Record set below:

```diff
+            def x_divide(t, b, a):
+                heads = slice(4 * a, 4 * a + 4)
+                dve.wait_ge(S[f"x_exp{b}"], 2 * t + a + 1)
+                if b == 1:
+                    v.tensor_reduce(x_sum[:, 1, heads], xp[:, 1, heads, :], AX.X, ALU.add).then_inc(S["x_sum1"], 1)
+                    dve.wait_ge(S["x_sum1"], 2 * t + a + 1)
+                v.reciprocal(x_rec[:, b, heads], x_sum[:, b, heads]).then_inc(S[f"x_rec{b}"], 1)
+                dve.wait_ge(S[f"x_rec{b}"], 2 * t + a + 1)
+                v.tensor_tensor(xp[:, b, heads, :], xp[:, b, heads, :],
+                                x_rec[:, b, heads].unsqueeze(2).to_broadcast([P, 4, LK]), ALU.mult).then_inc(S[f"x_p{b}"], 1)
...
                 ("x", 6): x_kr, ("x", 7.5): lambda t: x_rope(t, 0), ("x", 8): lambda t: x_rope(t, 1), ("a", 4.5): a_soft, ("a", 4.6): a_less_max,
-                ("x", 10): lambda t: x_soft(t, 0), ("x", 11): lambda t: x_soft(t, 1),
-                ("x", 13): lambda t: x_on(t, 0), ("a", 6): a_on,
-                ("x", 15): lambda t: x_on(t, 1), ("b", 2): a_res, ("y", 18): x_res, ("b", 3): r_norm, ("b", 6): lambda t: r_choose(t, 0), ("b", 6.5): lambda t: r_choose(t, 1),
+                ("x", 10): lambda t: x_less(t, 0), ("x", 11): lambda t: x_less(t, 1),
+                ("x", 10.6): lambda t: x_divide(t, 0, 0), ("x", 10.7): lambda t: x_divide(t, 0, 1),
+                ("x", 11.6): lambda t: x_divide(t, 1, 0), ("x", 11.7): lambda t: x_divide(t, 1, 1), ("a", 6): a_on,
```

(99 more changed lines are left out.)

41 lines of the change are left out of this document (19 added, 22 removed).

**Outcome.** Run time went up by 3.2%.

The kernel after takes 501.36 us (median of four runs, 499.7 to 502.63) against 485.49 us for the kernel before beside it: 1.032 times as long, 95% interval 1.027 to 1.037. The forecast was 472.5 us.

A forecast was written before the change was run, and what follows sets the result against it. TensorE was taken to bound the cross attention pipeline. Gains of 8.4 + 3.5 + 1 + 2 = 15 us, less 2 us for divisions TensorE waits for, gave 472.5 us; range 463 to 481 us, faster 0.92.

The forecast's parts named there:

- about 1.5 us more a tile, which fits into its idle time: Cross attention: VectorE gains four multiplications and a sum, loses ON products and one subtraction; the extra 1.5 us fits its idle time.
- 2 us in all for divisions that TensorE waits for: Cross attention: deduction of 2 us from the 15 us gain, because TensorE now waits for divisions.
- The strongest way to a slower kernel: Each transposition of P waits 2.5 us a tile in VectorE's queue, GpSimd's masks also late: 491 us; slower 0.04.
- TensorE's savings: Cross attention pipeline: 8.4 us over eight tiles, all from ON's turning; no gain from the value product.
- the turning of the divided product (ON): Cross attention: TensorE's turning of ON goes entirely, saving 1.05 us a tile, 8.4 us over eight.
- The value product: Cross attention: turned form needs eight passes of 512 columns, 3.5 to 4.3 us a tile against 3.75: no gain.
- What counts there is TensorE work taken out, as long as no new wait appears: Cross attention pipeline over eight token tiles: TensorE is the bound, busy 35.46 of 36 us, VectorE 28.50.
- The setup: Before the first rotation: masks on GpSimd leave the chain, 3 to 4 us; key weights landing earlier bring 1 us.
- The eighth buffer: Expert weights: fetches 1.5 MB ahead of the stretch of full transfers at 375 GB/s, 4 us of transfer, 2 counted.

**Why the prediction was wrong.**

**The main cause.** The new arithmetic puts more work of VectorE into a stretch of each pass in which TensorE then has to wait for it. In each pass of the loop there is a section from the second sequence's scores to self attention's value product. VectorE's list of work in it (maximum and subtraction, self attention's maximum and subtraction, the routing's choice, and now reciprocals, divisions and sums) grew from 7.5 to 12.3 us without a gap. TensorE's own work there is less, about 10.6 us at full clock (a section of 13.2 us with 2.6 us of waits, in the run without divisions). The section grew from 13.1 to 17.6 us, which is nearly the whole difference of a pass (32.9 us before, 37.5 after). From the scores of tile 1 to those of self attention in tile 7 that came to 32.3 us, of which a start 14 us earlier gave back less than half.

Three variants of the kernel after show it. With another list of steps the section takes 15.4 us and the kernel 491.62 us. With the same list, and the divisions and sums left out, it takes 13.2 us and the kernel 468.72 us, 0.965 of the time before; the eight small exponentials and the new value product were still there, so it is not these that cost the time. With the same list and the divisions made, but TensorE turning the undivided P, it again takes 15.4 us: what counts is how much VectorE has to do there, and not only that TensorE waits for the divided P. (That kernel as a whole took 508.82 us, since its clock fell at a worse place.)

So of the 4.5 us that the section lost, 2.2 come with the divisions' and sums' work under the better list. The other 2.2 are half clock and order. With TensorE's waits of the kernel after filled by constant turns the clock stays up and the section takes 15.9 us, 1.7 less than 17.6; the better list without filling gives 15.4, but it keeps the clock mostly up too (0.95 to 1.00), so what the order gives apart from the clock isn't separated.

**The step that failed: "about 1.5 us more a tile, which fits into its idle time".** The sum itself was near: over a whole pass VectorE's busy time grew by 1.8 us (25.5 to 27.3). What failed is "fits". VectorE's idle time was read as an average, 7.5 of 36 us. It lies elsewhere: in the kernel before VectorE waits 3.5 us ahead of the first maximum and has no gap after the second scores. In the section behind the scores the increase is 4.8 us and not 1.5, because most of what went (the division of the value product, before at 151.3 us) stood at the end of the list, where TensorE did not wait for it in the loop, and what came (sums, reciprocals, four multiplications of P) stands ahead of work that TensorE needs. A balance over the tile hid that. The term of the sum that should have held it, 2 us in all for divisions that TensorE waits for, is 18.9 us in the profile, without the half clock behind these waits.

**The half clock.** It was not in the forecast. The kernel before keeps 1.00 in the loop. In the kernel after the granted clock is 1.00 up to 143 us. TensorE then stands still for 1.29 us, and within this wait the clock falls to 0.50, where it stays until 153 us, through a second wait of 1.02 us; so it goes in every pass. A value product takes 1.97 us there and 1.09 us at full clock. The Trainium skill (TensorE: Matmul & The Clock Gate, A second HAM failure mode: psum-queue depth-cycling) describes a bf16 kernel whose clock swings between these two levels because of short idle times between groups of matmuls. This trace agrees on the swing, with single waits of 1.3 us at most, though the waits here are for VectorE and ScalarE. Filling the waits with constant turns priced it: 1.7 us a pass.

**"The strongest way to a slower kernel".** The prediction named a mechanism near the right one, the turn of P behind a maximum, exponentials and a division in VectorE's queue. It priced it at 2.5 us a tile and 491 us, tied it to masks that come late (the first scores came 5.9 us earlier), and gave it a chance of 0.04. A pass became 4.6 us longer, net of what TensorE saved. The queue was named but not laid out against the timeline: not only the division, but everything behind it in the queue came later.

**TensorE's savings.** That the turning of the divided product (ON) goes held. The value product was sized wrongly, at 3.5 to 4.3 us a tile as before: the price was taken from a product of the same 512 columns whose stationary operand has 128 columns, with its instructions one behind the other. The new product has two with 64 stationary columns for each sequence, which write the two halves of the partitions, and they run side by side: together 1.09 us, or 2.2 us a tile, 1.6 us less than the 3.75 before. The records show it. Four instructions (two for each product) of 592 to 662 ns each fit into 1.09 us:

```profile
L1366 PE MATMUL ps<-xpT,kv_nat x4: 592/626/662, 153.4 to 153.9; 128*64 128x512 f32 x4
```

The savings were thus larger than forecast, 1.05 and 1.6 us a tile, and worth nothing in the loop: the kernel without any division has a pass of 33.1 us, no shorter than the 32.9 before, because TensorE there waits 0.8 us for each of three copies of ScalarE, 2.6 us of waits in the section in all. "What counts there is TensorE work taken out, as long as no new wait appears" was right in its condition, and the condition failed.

End of Record set.

→ **Task item**:
Given the data above, transcribe exactly the lines from the one containing "- The value" down to the one containing "less than half.", and no others.

→ **Solution for this problem**:
- The value product: Cross attention: turned form needs eight passes of 512 columns, 3.5 to 4.3 us a tile against 3.75: no gain.
- What counts there is TensorE work taken out, as long as no new wait appears: Cross attention pipeline over eight token tiles: TensorE is the bound, busy 35.46 of 36 us, VectorE 28.50.
- The setup: Before the first rotation: masks on GpSimd leave the chain, 3 to 4 us; key weights landing earlier bring 1 us.
- The eighth buffer: Expert weights: fetches 1.5 MB ahead of the stretch of full transfers at 375 GB/s, 4 us of transfer, 2 counted.

**Why the prediction was wrong.**

**The main cause.** The new arithmetic puts more work of VectorE into a stretch of each pass in which TensorE then has to wait for it. In each pass of the loop there is a section from the second sequence's scores to self attention's value product. VectorE's list of work in it (maximum and subtraction, self attention's maximum and subtraction, the routing's choice, and now reciprocals, divisions and sums) grew from 7.5 to 12.3 us without a gap. TensorE's own work there is less, about 10.6 us at full clock (a section of 13.2 us with 2.6 us of waits, in the run without divisions). The section grew from 13.1 to 17.6 us, which is nearly the whole difference of a pass (32.9 us before, 37.5 after). From the scores of tile 1 to those of self attention in tile 7 that came to 32.3 us, of which a start 14 us earlier gave back less than half.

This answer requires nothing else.